-- Listed records follows --
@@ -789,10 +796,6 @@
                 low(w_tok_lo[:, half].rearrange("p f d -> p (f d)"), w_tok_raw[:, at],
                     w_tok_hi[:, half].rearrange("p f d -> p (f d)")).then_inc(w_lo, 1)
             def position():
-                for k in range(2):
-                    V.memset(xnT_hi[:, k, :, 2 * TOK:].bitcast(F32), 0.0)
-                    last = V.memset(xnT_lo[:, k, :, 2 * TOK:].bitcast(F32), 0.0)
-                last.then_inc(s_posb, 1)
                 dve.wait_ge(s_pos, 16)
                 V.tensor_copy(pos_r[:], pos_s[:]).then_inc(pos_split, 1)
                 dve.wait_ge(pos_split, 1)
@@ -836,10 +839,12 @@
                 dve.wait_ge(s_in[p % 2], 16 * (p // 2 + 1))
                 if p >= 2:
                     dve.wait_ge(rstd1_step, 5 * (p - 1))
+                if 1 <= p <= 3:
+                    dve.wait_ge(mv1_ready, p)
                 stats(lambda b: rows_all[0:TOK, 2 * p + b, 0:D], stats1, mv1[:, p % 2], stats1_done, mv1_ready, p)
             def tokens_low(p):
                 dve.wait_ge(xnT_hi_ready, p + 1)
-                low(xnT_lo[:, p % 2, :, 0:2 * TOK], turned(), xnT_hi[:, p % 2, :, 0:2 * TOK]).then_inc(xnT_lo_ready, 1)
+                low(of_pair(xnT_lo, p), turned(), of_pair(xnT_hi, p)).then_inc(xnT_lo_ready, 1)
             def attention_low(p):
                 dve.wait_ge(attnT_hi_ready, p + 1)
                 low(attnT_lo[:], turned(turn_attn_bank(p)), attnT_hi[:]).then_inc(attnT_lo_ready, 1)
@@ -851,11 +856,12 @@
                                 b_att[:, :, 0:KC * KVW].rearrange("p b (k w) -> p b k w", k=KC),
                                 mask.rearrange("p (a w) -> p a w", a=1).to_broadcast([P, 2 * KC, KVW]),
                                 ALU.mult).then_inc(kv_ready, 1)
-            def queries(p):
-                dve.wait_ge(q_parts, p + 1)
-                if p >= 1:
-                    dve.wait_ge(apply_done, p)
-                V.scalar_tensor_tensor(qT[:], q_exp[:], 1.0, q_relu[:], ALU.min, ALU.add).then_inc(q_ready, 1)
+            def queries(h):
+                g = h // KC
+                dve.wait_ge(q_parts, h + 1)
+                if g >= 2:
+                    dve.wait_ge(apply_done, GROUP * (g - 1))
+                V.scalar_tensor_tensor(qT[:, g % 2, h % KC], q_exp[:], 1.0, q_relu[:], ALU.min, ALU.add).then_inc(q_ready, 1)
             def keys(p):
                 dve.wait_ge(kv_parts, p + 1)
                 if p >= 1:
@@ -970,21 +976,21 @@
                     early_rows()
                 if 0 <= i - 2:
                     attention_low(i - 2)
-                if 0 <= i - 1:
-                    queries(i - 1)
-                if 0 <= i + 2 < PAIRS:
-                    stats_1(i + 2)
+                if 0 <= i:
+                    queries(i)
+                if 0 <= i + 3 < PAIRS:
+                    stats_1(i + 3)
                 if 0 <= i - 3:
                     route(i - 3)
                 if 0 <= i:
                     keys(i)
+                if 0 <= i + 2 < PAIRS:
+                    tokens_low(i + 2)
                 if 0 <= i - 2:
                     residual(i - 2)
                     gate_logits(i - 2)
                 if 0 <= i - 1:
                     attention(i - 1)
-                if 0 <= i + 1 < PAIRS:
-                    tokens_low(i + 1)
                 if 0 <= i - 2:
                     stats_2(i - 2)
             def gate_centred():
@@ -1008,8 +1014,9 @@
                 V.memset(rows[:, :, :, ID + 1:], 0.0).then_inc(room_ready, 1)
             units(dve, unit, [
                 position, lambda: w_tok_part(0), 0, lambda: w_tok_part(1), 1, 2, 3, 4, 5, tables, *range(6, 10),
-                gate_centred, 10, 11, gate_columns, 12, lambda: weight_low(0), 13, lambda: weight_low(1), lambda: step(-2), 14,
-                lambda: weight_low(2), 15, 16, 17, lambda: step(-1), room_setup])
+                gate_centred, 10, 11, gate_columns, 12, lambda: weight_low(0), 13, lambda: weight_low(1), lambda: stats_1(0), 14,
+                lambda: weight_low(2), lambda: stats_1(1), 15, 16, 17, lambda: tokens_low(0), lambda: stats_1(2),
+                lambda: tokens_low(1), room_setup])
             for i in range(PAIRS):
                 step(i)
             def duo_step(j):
-- Listed records concluded --
> What is required:
What you return should be the lines from the start of the data through the line with "dve.wait_ge(rstd1_step, 5 *", quoted exactly and nothing more.

> Output for this exercise:
@@ -789,10 +796,6 @@
                 low(w_tok_lo[:, half].rearrange("p f d -> p (f d)"), w_tok_raw[:, at],
                     w_tok_hi[:, half].rearrange("p f d -> p (f d)")).then_inc(w_lo, 1)
             def position():
-                for k in range(2):
-                    V.memset(xnT_hi[:, k, :, 2 * TOK:].bitcast(F32), 0.0)
-                    last = V.memset(xnT_lo[:, k, :, 2 * TOK:].bitcast(F32), 0.0)
-                last.then_inc(s_posb, 1)
                 dve.wait_ge(s_pos, 16)
                 V.tensor_copy(pos_r[:], pos_s[:]).then_inc(pos_split, 1)
                 dve.wait_ge(pos_split, 1)
@@ -836,10 +839,12 @@
                 dve.wait_ge(s_in[p % 2], 16 * (p // 2 + 1))
                 if p >= 2:
                     dve.wait_ge(rstd1_step, 5 * (p - 1))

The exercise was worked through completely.